Может быть, самое важное высказывание об Иенсе принадлежит ему самому. В интервью, опубликованном в 1998 году, он назвал себя «человеком со сломанным опытом». И еще: «Я не могу воспринимать жизнь во всей ее красочности. У меня отсутствует чувство реальности, понимаемое в самом широком смысле». Тем самым Иенс сказал, что отсутствовало в его романах и рассказах, в драматических произведениях, написанных для сцены, для телевидения или радио, — жизнь в ее красочности.
Он любит возвышенную игру с темами и тезисами, с вопросами и формулами, с мыслями и традицией, вернее, с тем, что передается из поколения в поколение. Но это игра не художника, а интеллектуала. Иенс, как и я, — завсегдатай литературного кафе, не имеющий такого кафе. Нашим кафе был телефон. Его стихия — не чувственно воспринимаемое, а дискурсивное. Поэтому его эпические и драматические попытки — не более и не менее как доказательства тезисов. Его важнейшие работы — речи, эссе и трактаты.
Так что не случайно, а, скорее, поучительно и логично то обстоятельство, что в обширном творчестве Иенса отсутствует эротическая тема: «Меня никогда по-настоящему не прельщали эти сюжеты. Нет, писать об эротическом я не хотел». Его противники утверждают, что Иенс не в состоянии отличить фугу Баха от вальса Штрауса «На прекрасном голубом Дунае». Это невероятное преувеличение. Но когда мы начинали говорить о Вагнере, — и на эту тему Иенс высказывался тонко, обнаруживая немалые знания, — у меня всегда складывалось впечатление, что он смело интерпретирует произведения композитора, не обращая внимания на музыку. Похоже, он считал ее каким-то мешающим, по крайней мере излишним, элементом.

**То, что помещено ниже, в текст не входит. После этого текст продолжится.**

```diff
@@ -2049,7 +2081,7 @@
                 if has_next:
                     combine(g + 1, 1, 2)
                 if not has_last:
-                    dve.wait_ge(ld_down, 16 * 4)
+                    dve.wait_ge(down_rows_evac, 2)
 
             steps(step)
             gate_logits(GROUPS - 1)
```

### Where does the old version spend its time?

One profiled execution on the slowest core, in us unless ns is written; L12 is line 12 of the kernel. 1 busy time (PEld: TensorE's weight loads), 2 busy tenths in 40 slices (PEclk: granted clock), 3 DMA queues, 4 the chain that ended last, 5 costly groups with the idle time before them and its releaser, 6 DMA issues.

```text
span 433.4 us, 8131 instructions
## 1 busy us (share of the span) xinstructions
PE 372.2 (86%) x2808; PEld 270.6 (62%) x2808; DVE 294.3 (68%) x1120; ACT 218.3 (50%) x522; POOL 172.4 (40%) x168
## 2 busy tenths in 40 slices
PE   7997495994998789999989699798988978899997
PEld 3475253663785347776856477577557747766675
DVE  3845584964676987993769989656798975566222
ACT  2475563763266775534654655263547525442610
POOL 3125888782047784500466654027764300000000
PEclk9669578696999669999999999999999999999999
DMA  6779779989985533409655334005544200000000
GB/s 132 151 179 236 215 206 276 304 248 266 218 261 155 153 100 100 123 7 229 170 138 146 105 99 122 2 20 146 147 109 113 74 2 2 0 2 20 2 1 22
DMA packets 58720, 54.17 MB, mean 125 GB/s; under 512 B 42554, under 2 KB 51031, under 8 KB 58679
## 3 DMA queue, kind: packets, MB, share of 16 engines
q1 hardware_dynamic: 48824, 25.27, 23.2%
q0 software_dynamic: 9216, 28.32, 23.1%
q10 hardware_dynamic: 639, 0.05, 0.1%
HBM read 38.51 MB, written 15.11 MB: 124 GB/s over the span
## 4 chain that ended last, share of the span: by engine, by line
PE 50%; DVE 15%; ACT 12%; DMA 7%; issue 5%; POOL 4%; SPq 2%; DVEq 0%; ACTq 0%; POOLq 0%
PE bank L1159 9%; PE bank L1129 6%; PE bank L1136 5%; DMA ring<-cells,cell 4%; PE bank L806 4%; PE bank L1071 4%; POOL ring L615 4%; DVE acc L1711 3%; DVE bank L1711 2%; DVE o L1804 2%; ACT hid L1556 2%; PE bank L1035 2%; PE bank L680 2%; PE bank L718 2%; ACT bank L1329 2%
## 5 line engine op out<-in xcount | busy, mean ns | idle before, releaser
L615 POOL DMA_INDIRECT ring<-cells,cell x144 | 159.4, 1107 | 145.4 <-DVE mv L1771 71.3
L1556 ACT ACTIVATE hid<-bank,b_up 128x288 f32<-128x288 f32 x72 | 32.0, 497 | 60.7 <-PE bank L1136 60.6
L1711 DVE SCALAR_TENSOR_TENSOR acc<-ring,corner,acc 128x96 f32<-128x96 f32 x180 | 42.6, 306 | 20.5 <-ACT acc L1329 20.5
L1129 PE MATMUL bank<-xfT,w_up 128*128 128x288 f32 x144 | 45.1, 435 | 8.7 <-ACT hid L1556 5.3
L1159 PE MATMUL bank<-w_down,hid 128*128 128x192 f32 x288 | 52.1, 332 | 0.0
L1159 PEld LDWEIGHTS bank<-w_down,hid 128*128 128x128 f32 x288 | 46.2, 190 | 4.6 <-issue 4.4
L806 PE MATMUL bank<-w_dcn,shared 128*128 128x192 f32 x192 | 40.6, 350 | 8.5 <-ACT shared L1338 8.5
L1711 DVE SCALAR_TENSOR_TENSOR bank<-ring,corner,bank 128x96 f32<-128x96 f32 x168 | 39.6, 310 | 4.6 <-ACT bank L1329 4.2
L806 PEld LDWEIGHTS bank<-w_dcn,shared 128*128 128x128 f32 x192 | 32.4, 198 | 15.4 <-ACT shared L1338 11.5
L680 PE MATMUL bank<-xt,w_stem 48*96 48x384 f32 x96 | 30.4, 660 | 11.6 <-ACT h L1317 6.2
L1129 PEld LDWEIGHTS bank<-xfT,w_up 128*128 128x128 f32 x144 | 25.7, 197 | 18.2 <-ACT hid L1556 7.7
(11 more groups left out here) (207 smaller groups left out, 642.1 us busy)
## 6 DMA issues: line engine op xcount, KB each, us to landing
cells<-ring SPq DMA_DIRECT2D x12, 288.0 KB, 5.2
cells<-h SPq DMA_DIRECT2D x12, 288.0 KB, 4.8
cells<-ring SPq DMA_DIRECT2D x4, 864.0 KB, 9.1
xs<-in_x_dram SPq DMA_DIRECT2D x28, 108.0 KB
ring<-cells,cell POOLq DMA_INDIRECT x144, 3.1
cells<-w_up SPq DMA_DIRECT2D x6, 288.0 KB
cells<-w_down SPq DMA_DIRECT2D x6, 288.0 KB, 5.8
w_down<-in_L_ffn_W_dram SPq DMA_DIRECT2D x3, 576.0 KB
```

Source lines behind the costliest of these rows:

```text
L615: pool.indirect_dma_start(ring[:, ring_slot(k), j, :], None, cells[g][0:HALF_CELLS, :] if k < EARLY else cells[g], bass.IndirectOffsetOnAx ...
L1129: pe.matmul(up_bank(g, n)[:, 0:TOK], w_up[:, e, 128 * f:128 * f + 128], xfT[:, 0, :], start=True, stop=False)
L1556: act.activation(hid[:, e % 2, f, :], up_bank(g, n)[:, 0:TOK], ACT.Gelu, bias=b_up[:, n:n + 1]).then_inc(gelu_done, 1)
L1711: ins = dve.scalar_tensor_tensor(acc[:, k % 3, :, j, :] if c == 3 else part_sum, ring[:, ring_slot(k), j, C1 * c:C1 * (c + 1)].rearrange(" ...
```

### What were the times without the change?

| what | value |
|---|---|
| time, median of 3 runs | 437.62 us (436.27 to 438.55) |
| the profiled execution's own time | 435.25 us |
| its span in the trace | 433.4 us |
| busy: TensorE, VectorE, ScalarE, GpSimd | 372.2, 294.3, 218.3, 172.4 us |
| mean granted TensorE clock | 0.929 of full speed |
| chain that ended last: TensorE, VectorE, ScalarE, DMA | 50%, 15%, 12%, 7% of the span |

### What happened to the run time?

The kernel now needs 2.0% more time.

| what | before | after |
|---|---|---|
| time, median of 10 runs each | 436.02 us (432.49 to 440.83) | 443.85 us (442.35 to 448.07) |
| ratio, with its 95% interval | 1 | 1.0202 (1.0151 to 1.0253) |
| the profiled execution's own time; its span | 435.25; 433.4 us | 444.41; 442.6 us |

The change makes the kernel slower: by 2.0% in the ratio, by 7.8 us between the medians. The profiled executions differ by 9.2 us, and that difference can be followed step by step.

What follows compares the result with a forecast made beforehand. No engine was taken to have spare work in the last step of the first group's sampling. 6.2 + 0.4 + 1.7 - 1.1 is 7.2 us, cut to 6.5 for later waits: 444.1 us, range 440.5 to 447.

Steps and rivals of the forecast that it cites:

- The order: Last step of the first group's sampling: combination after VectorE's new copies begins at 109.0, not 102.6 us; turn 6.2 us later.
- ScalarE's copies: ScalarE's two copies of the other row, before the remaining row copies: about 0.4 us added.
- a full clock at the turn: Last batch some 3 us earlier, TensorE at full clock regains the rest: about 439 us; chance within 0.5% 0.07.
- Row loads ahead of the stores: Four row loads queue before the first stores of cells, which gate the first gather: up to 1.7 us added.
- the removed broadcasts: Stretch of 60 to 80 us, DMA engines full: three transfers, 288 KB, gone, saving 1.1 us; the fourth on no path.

Своим главным свойством он называл любопытство. Только на первый взгляд кажутся противоречащими друг другу отсутствие у Иенса чувства реальности и ощущение сильного, нескрываемого и едва ли утоляемого любопытства — в действительности одно вытекает из другого и создает основную черту его личности. И именно эта черта превращала его в выдающегося, уникального собеседника. Что бы я ему ни рассказывал, он всегда задавал вопросы, доказывавшие, как внимательно он слушал и что тема действительно интересовала его. Только однажды Иенс досадливо прервал меня — когда я спросил его, идет ли и в Тюбингене такой же ужасный дождь, как и в Гамбурге. Этого он не мог вынести: «Ты что, совсем свихнулся? Что нам, беседовать о погоде, как моя теща?» Правда, были темы, о которых он, если я не ошибаюсь, никогда со мной не заговаривал, — мои переживания в Варшавском гетто, опыт членства в компартии Польши и на дипломатической службе.
Литература и литературная жизнь — вот о чем мы говорили. Приветствий и вопросов, например о настроении и самочувствии, никогда не было, разговор начинался с места в карьер, примерно так: «Статья Бёлля совсем неплоха, но мало отредактирована». Или: «То, что написал Андерш, слишком поверхностно, он мог бы и не браться». Или: «Критическая статья о новелле Бахман — сплошная ложь». О каких статьях шла речь в этих кратких высказываниях, ни разу не было упомянуто. Мы оба знали, какие газеты читаем.
Часто мы говорили о книгах, которые собирались написать. Иенс когда-то планировал монографию о Лессинге. Это был просто захватывающий проект. К сожалению, он так никогда и не написал книгу. В другом разговоре он сказал мне: «Пришло время написать новую книгу о Шиллере. Думаю, я напишу такую книгу». Иенс сразу же набросал ее тезисы и очертил общие идеи. Можете мне поверить, это была грандиозная книга. Жаль только, что она никогда не появилась. Еще один излюбленный проект Иенса, разговоры о котором повторялись наподобие припева, касался автора, особо ценившегося нами — каждым по-своему, — Теодора Фонтане. Иенс страстно и остроумно говорил об этом намерении. Разумеется, и оно никогда не было осуществлено.
Он с большим вниманием относился к моей работе. Мне представляется психологически интересным то обстоятельство, что Иенс временами поощрял меня взяться за осуществление тех планов, которые сам оставил, говоря, например: «Может быть, ты напишешь книгу о Шиллере, которой давно уже время появиться». Каждый раз, когда я искал название или нуждался в точной формулировке какого-либо тезиса или проявлял нерешительность в каком-нибудь деле, он прилагал величайшие усилия, чтобы дать мне совет. И советы эти оказывались почти всегда хорошими, просто сказочными. Как-то раз, когда мы уже давно рассорились, Иенс сказал: «Мы очень многим обязаны друг другу». Трудно взвесить, кто и чем кому обязан, но не могу отделаться от впечатления, что я обязан ему больше, чем он мне.